Sawano H
Department of Oral Physiology, School of Dentistry, Iwate Medical University, Japan.
Nihon Seirigaku Zasshi. 1990;52(11):363-73.
Effects of NaF on the synaptic transmission of bullfrog sympathetic ganglia were studied by extra- and intracellular recordings. The results obtained were as follows: 1) The amplitude of the orthodromic compound action potential (CAP) evoked by preganglionic nerve stimulation was remarkably augmented with 10 microM NaF, whereas that of the antidromic CAPs remained unchanged with the same dose of NaF. The low amplitude of the orthodromic CAP which was diminished by a low-Ca2(+)-ringer's solution reversed with an additional administration of NaF. The amplitudes of the orthodromic CAPs were enhanced by phosphodiesterase inhibitors such as isobutylmethylxanthine, theophylline, and physostigmine. In addition, augmentation of the orthodromic CAPs was induced by an adenylate cyclase activator (forskolin) and d.b-cAMP; however, its augmented responses were not affected by an additional administration of NaF. 2) In the intracellular recording, NaF showed no effect on the resting membrane potential and depolarizing response induced by acetylcholine. However, the EPSP appearing in the phase of afterhyperpolarization of the orthodromic action potential was significantly increased by NaF, whereas no effect was found on the antidromic action potential. In order to evaluate these findings, effects of NaF on the decreased low-Ca2(+)-action potential were observed. After application of NaF, the low-Ca2(+)-orthodromic EPSPs were reversed, and when the height of the EPSP was raised to the critical firing level, a spike potential was driven in the cell. These facts suggest that the site of NaF action seems to exist in the presynaptic rather than postsynaptic process. Furthermore, it suggests that NaF probably acts on Gs-protein which activates adenylate cyclase at the presynaptic membrane. This resulted in a great increase in intracellular cAMP at the synaptic terminal and it triggered the Ca2(+)-increase. As an inevitable consequence, release of transmitter from the nerve terminals of the frog sympathetic ganglion was finally facilitated. These factors supposedly resulted in augmentation of the amplitude of the orthodromic CAP.

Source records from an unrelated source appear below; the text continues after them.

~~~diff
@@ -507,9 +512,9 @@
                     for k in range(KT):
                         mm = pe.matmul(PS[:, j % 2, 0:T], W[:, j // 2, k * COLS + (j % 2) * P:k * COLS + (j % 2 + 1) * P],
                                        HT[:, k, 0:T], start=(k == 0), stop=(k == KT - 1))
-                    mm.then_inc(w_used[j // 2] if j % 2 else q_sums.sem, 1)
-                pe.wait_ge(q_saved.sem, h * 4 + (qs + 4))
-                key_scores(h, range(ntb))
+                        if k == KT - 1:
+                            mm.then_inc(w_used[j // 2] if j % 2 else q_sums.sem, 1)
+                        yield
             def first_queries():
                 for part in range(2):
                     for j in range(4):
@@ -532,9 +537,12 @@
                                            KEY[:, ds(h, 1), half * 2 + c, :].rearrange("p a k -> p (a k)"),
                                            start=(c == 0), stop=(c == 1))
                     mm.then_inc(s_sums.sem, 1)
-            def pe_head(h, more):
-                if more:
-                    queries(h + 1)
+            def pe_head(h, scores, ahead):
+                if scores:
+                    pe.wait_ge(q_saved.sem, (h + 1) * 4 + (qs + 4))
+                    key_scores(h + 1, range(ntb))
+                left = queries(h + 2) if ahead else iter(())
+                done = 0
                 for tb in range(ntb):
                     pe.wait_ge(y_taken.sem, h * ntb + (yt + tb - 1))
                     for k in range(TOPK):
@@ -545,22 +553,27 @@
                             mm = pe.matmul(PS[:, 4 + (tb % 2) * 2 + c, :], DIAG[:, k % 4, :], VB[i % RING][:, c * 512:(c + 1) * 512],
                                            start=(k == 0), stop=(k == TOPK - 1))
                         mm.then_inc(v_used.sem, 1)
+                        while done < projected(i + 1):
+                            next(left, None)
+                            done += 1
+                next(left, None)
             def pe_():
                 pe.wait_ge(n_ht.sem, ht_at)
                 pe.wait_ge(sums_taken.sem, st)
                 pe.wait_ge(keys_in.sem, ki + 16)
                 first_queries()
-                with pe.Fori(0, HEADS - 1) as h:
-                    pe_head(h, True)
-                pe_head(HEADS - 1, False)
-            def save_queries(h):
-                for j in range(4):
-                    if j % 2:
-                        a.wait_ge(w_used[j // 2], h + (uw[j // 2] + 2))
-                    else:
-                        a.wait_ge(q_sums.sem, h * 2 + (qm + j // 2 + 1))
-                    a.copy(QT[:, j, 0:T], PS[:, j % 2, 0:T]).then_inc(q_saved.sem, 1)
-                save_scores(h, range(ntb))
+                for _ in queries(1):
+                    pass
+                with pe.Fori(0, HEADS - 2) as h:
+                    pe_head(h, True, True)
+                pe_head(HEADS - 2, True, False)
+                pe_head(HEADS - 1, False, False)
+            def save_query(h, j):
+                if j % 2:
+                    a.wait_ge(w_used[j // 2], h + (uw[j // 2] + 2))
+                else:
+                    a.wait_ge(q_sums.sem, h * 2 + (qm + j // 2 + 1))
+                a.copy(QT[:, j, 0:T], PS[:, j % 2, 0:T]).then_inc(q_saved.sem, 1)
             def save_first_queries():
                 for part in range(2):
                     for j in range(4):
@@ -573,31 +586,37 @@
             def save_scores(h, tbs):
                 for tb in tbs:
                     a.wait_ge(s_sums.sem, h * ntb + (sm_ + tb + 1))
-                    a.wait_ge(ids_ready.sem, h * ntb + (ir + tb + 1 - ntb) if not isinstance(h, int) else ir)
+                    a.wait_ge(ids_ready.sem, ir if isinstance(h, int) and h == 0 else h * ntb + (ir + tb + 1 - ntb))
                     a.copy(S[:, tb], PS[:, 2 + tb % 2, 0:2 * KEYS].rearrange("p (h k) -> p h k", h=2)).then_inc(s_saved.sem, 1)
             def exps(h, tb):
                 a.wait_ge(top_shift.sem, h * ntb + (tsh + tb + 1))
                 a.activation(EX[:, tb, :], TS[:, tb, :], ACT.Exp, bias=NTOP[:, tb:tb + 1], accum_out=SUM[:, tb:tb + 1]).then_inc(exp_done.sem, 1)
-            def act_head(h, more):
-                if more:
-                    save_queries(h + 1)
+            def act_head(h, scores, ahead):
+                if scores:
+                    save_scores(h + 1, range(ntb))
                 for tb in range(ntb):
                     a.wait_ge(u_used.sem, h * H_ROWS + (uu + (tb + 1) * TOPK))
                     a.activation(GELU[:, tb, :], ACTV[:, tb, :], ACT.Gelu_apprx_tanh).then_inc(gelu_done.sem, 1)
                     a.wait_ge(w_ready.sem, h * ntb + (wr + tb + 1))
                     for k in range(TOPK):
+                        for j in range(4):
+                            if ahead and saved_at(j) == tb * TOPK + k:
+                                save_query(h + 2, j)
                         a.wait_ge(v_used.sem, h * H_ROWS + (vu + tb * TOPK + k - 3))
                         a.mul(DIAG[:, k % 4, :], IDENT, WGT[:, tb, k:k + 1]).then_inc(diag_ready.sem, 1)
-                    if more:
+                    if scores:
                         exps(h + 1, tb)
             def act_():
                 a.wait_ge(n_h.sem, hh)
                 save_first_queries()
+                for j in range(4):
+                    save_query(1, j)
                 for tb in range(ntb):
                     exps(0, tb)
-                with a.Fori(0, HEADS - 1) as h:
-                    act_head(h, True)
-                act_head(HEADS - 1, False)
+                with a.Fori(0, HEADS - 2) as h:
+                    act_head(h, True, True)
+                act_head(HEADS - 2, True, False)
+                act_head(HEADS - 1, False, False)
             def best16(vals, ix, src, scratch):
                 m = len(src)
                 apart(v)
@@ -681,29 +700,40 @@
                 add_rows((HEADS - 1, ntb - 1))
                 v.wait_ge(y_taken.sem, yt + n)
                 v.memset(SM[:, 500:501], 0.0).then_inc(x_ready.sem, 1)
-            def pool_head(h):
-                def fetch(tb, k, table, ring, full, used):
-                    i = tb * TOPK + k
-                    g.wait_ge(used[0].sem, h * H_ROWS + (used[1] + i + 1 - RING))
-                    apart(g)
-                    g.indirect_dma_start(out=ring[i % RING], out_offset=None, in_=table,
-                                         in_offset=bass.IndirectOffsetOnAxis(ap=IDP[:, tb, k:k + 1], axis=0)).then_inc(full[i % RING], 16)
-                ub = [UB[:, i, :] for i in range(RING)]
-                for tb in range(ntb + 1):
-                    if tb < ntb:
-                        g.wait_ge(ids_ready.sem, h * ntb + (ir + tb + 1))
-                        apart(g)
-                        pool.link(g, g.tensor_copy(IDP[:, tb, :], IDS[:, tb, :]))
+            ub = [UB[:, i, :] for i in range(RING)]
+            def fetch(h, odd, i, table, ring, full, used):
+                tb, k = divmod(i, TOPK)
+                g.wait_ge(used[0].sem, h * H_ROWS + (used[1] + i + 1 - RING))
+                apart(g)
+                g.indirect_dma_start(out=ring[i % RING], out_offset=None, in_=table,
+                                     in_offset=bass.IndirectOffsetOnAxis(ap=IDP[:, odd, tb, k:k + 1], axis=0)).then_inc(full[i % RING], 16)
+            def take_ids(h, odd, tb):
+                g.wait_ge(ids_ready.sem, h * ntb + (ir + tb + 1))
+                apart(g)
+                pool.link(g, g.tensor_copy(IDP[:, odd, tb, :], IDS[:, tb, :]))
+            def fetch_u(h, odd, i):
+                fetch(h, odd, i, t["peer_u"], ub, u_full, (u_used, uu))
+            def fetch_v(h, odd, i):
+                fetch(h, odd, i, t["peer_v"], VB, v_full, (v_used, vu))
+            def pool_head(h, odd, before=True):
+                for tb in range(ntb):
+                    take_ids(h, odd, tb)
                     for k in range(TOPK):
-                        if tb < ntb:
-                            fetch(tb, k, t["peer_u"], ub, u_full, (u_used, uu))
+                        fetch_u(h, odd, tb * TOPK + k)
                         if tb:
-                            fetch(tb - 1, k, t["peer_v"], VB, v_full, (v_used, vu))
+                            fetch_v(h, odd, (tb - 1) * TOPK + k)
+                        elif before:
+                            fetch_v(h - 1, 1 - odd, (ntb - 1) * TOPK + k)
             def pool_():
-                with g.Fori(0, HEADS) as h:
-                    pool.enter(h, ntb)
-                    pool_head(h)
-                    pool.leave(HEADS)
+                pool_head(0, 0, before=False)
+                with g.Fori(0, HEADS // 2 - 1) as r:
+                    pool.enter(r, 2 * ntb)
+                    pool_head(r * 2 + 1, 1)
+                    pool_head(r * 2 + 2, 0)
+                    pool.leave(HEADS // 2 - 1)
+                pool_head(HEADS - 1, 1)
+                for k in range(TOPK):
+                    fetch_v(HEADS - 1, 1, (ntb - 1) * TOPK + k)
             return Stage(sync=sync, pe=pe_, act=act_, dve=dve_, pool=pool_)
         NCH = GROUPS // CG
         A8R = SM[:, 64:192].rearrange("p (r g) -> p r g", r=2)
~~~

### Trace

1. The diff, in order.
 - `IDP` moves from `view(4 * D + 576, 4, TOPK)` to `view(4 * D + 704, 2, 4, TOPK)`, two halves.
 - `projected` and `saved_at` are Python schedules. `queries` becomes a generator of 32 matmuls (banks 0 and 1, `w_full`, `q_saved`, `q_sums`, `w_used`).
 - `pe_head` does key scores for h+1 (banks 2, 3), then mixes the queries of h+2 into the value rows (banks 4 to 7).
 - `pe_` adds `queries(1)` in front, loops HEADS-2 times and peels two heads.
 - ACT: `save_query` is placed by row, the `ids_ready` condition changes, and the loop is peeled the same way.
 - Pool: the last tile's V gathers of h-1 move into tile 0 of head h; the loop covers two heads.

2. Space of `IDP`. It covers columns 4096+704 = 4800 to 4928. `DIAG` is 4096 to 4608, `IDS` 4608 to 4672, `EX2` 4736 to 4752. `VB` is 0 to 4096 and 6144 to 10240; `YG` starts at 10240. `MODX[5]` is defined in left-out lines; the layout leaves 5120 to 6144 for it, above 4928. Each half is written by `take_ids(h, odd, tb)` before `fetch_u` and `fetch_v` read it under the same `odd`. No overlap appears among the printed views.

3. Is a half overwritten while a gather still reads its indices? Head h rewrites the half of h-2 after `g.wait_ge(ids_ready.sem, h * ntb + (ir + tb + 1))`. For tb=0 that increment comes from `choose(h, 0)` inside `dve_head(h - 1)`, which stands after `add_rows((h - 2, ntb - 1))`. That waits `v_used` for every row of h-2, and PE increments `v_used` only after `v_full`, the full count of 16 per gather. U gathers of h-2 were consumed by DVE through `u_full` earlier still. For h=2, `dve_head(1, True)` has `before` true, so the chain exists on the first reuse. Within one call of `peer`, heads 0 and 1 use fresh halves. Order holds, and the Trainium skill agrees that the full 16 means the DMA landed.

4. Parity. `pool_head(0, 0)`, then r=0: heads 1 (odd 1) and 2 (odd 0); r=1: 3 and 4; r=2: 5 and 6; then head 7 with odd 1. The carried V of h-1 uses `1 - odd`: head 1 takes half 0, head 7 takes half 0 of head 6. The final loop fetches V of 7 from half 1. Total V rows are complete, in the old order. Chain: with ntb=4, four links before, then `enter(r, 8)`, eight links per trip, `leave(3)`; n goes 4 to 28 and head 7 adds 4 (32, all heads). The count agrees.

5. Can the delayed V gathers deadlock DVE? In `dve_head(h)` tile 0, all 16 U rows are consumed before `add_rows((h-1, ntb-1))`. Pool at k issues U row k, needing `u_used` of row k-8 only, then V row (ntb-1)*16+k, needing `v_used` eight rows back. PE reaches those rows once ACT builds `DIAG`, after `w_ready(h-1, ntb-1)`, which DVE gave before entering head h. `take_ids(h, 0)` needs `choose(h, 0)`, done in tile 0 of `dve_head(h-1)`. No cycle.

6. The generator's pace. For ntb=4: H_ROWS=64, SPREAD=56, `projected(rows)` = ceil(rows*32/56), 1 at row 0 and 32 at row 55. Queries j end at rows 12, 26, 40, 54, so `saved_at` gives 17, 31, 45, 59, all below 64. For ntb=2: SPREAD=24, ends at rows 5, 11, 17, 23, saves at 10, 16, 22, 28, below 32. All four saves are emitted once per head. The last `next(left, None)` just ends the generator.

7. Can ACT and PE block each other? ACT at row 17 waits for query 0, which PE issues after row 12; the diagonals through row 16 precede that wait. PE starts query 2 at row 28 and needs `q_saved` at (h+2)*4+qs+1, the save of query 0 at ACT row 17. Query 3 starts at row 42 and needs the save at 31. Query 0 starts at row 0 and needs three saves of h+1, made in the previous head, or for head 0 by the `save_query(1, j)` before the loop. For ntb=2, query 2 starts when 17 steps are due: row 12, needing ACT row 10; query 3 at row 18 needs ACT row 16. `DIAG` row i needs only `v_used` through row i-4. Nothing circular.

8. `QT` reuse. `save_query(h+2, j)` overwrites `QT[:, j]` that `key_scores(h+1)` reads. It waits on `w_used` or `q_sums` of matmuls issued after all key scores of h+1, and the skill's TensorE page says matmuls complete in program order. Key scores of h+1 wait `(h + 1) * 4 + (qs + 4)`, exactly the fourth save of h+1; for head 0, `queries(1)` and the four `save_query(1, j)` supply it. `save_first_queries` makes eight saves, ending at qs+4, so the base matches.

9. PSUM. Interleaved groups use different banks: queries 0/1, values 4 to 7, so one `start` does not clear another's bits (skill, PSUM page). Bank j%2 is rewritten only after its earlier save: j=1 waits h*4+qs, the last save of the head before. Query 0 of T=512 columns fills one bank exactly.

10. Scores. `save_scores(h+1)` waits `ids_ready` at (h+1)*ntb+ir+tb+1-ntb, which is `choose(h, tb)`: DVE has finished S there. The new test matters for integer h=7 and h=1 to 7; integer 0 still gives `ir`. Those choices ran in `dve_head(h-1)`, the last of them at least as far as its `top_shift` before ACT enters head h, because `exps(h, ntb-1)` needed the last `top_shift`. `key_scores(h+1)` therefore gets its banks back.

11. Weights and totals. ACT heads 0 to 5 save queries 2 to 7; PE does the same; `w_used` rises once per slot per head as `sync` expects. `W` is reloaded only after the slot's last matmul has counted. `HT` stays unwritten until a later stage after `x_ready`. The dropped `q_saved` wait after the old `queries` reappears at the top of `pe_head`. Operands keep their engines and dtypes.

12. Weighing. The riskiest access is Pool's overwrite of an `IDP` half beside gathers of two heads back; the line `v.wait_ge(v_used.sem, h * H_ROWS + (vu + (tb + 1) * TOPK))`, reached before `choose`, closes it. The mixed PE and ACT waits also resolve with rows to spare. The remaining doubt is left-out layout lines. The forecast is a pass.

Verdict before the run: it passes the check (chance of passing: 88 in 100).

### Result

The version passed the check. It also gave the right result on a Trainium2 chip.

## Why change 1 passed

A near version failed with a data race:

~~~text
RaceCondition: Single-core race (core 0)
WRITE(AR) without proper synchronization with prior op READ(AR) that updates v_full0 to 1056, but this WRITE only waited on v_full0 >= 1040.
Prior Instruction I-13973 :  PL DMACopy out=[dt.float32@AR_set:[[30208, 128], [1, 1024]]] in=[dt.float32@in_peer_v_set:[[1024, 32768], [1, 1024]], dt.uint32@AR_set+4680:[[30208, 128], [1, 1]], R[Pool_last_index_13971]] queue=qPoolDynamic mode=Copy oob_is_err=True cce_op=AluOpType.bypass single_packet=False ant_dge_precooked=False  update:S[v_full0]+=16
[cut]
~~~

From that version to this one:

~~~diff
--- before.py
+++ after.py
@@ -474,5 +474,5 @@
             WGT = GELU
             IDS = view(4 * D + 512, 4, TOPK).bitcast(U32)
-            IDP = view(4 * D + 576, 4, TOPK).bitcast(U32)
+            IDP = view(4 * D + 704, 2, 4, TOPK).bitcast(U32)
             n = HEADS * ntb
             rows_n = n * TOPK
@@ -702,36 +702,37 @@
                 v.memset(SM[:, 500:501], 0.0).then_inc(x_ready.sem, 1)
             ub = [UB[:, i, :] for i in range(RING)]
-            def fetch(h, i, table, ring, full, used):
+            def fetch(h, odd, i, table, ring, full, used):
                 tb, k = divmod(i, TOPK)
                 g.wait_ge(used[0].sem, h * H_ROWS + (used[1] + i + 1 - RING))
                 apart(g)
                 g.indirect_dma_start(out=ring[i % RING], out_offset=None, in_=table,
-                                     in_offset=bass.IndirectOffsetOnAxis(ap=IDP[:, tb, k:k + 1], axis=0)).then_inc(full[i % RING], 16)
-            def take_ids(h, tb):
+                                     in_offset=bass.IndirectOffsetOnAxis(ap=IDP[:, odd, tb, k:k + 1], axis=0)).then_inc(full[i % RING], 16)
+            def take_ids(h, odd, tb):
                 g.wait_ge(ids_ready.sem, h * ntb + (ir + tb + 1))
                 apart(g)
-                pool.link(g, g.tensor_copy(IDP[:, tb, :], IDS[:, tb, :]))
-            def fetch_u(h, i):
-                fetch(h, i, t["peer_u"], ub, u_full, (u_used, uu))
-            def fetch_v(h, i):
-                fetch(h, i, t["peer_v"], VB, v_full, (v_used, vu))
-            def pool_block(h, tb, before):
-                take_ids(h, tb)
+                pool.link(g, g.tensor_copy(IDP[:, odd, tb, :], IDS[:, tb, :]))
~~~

通过细胞外和细胞内记录研究了氟化钠对牛蛙交感神经节突触传递的影响。获得的结果如下:1)用10微摩尔的氟化钠时,节前神经刺激诱发的顺向复合动作电位(CAP)的幅度显著增大,而相同剂量的氟化钠对逆向CAP的幅度没有影响。低钙林格氏液降低的顺向CAP的低幅度,在额外给予氟化钠后逆转。顺向CAP的幅度被磷酸二酯酶抑制剂如异丁基甲基黄嘌呤、茶碱和毒扁豆碱增强。此外,腺苷酸环化酶激活剂(福斯高林)和二丁酰环磷腺苷(d.b-cAMP)可诱导顺向CAP增大;然而,其增大的反应不受额外给予氟化钠的影响。2)在细胞内记录中,氟化钠对静息膜电位和乙酰胆碱诱导的去极化反应没有影响。然而,氟化钠使顺向动作电位后超极化阶段出现的兴奋性突触后电位(EPSP)显著增加,而对逆向动作电位没有影响。为了评估这些发现,观察了氟化钠对降低的低钙动作电位的影响。应用氟化钠后,低钙顺向EPSP逆转,当EPSP的幅度升高到临界发放水平时,细胞中引发了一个锋电位。这些事实表明,氟化钠的作用位点似乎存在于突触前而非突触后过程中。此外,这表明氟化钠可能作用于突触前膜上激活腺苷酸环化酶的Gs蛋白。这导致突触末端细胞内cAMP大量增加,并引发钙离子增加。作为必然结果,最终促进了蛙交感神经节神经末梢递质的释放。这些因素可能导致顺向CAP幅度增大。